Posted in Articles, Barack Obama, Identity Development/Psychology, Media Archive, Native Americans/First Nation, Oceania, Politics/Public Policy, Social Science, United States on 2011-05-02 03:39Z by Steven

Shady’s Back

New Matilda
Surry Hills NSW, Australia
2011-05-02

Jennifer Mills

As Obama is called to prove his place of birth, Indigenous Australians are being asked to account for their origins too. Not black enough, not white enough: Jennifer Mills on public anxiety about biracial identity

The release of Obama’s birth certificate by the White House on Thursday has drawn a variety of responses—from conspiracists’ disbelief in its veracity to analysts’ disbelief in its necessity. Some say it arrives too late to dispel doubts about his origins, and others that Obama has cleverly sprung a right-wing trap by drawing conspiracists out.

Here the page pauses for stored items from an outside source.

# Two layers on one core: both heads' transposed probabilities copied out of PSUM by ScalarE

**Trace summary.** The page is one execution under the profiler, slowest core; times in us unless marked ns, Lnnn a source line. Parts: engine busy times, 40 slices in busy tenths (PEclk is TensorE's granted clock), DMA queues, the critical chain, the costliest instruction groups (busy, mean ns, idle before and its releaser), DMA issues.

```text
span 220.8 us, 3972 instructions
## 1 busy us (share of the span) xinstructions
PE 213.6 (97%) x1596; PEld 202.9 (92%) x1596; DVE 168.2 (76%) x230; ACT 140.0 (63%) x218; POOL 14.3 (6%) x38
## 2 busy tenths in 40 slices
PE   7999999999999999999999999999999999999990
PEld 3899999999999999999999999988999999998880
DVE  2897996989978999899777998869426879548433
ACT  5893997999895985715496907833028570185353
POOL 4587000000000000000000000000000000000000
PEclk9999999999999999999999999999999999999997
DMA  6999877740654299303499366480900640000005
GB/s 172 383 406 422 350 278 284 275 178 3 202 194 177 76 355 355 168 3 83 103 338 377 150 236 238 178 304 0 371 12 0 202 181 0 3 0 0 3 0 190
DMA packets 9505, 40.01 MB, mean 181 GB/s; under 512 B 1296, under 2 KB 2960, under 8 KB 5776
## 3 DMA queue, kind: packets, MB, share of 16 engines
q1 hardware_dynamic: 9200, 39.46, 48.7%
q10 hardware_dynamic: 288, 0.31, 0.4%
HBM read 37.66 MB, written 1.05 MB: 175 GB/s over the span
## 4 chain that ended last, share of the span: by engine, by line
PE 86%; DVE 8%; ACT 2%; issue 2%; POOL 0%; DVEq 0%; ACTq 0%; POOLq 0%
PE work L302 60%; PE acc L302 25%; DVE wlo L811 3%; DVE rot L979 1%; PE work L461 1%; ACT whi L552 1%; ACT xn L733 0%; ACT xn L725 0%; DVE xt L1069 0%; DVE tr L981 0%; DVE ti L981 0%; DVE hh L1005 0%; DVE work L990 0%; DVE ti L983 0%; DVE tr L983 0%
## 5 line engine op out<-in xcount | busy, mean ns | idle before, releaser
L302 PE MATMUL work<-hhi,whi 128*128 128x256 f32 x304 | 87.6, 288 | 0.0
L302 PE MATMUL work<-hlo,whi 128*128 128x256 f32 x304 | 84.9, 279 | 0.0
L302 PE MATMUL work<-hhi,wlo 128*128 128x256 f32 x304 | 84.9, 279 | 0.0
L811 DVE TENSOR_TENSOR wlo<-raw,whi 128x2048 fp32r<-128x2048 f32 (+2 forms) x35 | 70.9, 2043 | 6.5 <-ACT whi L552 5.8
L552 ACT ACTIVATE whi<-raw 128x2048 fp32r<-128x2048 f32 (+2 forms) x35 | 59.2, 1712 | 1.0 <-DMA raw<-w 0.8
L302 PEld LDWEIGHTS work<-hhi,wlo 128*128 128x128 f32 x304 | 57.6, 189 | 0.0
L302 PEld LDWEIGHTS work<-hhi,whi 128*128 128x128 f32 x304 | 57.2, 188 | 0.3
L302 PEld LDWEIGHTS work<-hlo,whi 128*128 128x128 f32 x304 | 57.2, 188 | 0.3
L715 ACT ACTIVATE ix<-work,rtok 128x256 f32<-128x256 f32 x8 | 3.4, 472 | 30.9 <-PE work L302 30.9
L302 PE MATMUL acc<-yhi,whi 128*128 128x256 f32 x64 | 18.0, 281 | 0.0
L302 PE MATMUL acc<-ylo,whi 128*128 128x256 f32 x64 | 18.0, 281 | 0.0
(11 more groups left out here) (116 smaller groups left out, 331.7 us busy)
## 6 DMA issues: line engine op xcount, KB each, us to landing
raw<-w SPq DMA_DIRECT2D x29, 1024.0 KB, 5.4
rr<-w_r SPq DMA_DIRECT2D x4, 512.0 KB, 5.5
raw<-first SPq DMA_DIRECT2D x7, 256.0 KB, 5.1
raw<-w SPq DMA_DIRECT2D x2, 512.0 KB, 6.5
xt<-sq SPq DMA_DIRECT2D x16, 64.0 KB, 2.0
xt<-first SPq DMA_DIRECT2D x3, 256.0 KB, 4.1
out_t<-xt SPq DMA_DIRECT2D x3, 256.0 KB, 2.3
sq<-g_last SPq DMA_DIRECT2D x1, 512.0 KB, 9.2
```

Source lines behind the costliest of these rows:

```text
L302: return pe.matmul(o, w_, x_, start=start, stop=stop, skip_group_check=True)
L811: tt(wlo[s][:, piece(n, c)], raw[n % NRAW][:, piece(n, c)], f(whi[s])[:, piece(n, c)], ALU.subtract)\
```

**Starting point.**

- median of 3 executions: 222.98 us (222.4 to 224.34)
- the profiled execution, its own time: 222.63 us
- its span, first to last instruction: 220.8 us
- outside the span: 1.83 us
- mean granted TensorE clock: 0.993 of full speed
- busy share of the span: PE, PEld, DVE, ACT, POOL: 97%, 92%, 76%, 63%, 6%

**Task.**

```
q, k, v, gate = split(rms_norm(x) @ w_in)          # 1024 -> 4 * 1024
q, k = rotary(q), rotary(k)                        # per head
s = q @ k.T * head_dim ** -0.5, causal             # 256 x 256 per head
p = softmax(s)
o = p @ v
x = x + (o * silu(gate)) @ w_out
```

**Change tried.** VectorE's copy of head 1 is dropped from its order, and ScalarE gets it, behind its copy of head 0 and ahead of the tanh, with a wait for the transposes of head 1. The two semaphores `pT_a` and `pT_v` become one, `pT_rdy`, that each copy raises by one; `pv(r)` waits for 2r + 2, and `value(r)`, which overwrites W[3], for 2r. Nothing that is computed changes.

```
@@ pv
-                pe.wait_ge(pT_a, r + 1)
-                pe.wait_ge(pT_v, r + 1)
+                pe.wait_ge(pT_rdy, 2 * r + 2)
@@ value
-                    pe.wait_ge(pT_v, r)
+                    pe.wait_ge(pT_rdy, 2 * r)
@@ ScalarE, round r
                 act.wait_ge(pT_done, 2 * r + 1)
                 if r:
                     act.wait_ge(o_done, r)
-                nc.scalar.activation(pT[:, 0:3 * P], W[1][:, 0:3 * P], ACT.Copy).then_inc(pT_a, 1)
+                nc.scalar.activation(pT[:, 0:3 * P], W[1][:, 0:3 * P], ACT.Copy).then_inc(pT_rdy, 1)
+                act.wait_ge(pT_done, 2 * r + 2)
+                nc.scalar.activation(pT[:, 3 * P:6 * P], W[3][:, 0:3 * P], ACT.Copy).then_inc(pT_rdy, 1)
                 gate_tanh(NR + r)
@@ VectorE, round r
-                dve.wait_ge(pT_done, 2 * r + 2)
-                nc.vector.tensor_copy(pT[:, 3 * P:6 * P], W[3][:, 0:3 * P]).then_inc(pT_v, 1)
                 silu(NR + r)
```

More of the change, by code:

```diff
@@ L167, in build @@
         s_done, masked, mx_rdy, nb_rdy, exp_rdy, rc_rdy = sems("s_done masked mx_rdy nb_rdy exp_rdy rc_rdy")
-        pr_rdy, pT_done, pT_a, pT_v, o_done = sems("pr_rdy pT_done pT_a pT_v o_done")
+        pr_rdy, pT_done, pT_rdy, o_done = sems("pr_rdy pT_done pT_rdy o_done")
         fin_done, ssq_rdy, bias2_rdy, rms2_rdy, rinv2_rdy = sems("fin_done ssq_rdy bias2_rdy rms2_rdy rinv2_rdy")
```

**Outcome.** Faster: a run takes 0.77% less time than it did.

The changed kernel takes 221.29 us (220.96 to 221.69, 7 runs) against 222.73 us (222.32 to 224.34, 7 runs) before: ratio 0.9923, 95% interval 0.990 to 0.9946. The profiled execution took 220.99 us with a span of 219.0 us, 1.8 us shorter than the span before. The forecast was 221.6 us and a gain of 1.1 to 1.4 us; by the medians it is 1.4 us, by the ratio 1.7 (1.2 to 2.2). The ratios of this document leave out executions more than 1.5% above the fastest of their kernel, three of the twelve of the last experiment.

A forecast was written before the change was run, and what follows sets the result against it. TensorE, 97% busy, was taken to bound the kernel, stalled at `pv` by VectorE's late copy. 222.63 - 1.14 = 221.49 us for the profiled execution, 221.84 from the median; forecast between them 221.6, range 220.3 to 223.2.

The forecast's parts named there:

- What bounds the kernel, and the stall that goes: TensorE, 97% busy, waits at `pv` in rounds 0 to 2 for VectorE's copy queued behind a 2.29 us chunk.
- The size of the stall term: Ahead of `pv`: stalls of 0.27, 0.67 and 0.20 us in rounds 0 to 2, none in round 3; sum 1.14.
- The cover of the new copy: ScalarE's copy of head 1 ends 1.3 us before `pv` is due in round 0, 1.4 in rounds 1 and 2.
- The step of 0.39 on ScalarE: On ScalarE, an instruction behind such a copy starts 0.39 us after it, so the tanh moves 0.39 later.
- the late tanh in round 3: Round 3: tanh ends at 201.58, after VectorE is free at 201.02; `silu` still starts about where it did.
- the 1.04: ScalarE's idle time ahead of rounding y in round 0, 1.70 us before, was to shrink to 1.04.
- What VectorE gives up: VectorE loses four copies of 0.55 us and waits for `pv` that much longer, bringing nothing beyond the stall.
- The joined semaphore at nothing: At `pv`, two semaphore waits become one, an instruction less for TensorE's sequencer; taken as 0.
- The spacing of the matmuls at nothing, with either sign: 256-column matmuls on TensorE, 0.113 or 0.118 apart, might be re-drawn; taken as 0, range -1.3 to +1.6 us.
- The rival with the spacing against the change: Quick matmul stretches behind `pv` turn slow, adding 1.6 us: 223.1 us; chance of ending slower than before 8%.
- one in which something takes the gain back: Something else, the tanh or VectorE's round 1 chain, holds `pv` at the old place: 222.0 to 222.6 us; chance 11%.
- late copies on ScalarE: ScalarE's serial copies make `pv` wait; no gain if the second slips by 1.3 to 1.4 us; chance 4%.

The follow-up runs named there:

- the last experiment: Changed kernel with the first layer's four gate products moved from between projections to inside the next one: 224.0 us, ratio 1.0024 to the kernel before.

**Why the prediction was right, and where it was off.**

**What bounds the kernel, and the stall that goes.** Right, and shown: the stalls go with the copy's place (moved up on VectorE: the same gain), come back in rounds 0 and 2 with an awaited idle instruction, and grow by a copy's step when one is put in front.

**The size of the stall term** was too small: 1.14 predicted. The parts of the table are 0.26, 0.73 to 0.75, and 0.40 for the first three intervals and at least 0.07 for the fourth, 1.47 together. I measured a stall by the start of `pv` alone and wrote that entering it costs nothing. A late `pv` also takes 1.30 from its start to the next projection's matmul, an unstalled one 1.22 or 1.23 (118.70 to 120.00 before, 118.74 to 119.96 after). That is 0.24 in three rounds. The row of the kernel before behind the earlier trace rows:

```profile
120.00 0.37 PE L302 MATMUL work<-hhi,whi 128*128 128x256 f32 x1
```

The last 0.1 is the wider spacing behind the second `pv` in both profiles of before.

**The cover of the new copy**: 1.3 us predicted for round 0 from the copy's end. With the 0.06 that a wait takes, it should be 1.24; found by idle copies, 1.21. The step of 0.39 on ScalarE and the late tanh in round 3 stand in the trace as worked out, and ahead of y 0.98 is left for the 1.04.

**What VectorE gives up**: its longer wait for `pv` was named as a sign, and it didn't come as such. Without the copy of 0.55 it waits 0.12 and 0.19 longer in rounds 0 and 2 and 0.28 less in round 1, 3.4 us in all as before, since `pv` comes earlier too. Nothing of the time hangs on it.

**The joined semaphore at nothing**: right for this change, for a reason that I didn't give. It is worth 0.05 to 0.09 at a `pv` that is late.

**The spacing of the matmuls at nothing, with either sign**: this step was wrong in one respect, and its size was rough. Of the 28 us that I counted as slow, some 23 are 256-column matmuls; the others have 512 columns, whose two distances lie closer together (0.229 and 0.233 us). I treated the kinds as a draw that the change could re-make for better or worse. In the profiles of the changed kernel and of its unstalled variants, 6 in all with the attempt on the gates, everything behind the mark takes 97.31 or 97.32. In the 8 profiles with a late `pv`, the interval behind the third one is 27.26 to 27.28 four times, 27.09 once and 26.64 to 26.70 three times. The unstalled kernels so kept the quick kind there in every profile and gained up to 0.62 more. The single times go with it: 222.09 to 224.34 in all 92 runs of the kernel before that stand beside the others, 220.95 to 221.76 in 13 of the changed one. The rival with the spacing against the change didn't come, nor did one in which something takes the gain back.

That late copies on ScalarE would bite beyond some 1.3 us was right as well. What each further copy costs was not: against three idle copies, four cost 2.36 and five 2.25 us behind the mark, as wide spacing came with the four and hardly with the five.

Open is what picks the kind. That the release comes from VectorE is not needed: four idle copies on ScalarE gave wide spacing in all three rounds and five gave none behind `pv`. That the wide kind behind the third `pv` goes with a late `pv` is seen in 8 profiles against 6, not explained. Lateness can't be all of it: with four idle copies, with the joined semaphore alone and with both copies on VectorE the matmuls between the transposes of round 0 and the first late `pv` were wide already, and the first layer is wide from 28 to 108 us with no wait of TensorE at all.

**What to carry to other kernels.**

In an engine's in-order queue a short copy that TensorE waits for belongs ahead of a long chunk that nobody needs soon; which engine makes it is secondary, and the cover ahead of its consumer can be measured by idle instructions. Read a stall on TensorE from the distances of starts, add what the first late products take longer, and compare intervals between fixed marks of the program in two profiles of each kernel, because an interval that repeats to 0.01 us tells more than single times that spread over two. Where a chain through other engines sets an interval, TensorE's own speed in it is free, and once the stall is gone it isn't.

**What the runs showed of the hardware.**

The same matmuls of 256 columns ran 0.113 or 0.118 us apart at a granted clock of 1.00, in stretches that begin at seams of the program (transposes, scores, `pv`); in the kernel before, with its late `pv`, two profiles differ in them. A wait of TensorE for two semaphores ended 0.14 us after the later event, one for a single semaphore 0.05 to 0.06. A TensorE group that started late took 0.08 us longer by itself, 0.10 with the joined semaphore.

At the same time, the case of nine Aboriginal people seeking an apology from Andrew Bolt for two columns in which he questioned their right to claim Aboriginal heritage has been fuelling public discussion, the best thing about which has been its domination by the voices of Indigenous women. The argument that Aboriginal people should be the ones who choose who gets to be Aboriginal has been made well elsewhere. But the fact that these discussions are happening with such vitriol and in the public sphere is worth noting, as it says more about the culture at large than about any of the individuals involved.

Where does this yawning discomfort and anxiety around biracial or multicultural identities come from? Are we seeing a return to blood quantums or to centralised, institutional definitions of race? Why does it matter if you’re black and white?

…The release of the birth certificate may achieve little, because it doesn’t address the real question of the birthers, to whom Obama will continue to exhibit a certain uncomfortable quality which the easily frightened are apt to label “foreignness.” There is indeed “something shady” about Obama—his colour. There is a vagueness about him which threatens those who seek to categorise and divide. That vague quality is a multicultural identity…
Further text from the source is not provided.